> _Task objective_: When the line containing "and CST, writes" appears in the data below, begin copying there and stop only after the line containing "becomes an in-place".

> _Exercise input_:
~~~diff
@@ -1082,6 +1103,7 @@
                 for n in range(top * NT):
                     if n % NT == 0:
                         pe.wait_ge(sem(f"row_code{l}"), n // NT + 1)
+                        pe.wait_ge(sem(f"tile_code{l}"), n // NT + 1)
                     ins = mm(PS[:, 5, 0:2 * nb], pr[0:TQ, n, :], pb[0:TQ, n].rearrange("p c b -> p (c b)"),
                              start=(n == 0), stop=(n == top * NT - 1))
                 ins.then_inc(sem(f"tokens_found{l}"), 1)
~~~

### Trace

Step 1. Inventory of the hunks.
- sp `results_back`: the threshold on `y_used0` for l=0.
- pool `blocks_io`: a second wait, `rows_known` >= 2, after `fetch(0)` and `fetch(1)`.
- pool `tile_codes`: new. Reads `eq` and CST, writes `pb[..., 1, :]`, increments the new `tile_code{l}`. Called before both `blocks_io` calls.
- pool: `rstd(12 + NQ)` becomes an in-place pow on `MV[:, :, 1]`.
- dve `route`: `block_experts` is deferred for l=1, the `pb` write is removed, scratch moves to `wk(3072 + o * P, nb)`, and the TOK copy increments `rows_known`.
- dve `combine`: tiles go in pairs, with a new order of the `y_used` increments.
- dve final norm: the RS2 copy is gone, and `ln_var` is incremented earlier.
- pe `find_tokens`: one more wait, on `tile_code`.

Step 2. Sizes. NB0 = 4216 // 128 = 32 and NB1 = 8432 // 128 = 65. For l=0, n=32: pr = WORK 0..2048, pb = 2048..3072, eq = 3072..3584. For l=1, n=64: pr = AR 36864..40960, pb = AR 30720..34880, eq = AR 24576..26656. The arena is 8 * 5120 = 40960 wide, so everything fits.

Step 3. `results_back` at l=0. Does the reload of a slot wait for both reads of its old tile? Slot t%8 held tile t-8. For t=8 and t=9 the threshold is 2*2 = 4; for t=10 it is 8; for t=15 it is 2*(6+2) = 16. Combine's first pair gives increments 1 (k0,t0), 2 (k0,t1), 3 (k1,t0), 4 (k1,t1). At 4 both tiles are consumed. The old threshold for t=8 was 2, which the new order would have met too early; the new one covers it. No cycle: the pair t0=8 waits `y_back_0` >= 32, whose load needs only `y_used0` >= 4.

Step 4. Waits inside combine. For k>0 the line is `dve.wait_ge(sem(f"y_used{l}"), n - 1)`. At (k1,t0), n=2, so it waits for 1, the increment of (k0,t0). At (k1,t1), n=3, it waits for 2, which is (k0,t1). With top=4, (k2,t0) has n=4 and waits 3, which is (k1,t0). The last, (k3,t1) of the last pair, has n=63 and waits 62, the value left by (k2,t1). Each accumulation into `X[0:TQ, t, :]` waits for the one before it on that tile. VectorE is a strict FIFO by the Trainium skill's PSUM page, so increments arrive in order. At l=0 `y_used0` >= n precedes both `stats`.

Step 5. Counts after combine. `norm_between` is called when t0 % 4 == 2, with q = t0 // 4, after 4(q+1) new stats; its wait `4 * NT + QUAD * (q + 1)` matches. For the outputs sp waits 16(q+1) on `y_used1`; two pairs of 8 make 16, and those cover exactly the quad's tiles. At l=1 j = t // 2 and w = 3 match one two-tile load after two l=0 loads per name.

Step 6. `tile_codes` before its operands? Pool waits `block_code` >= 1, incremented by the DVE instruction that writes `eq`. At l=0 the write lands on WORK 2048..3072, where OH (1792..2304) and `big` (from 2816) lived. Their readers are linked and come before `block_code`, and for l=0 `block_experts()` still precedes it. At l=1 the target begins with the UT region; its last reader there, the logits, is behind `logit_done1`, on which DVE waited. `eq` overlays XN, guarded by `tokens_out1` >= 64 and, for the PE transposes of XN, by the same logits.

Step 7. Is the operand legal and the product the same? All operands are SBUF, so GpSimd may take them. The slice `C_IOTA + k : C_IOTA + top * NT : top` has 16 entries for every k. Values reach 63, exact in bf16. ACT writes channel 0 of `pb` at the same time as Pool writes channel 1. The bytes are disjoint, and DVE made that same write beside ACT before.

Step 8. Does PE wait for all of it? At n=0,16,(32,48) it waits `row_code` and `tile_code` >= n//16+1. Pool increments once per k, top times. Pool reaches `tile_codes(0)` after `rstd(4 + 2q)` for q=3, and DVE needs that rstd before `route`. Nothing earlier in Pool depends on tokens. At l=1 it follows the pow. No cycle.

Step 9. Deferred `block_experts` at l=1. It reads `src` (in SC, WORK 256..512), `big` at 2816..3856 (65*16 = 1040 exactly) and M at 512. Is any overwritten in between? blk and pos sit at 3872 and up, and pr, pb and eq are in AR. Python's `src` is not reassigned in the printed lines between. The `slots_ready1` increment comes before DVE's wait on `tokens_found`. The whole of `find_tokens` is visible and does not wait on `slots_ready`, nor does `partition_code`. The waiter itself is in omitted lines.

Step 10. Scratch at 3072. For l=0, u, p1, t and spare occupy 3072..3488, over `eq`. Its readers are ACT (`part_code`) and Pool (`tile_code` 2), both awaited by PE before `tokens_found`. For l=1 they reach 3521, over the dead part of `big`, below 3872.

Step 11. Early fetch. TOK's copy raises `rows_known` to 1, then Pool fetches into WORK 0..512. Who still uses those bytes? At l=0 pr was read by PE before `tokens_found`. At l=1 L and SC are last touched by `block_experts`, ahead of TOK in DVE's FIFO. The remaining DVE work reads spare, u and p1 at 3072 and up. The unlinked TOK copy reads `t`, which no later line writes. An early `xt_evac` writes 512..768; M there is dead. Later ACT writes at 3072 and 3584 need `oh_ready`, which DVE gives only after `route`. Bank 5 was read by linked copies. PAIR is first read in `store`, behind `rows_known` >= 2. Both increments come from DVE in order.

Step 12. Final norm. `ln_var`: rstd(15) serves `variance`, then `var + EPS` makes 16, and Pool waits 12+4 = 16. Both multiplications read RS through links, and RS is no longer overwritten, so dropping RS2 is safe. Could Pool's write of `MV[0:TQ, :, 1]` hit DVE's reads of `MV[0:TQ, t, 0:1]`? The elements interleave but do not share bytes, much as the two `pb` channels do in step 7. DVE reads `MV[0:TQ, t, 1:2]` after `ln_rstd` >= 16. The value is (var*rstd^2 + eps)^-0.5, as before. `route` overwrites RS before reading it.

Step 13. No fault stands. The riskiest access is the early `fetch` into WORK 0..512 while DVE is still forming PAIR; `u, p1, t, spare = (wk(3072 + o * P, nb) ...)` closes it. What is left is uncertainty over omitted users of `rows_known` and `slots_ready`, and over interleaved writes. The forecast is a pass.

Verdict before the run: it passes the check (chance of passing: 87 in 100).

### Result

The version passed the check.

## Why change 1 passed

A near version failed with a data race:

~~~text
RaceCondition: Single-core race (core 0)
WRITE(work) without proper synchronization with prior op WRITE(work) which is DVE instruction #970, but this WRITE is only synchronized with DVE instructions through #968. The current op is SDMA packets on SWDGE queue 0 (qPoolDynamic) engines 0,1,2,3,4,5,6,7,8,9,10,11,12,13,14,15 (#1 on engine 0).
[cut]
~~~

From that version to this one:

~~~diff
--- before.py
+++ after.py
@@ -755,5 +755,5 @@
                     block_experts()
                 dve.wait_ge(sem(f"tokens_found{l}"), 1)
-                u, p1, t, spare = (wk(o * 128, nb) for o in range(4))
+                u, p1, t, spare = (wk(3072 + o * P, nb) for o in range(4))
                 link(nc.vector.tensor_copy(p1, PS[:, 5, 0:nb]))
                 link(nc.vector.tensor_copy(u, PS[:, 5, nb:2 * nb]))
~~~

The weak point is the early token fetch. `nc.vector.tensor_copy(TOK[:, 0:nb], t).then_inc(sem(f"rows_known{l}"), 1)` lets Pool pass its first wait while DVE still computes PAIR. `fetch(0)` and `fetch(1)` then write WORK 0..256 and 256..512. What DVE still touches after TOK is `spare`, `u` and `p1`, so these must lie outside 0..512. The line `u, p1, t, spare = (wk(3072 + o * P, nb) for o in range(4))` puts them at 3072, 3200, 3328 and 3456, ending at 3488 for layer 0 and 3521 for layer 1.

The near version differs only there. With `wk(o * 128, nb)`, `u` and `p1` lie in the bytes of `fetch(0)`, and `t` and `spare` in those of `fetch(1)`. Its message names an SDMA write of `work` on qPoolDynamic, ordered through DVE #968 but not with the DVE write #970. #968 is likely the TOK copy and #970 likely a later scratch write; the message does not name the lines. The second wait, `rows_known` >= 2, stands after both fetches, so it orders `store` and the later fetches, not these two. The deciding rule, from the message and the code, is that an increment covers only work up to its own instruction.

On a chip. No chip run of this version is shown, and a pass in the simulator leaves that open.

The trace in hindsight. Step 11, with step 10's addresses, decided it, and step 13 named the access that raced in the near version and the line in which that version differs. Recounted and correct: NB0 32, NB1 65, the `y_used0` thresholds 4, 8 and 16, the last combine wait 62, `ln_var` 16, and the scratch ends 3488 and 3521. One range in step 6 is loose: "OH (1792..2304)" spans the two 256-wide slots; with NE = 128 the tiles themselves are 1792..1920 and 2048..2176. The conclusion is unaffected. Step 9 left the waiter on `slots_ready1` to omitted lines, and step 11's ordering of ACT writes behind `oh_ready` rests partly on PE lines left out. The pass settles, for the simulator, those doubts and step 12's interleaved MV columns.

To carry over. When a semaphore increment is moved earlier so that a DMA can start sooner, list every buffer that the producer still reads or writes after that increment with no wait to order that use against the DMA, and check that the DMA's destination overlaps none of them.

> _Response to this exercise_:
- pool `tile_codes`: new. Reads `eq` and CST, writes `pb[..., 1, :]`, increments the new `tile_code{l}`. Called before both `blocks_io` calls.
- pool: `rstd(12 + NQ)` becomes an in-place pow on `MV[:, :, 1]`.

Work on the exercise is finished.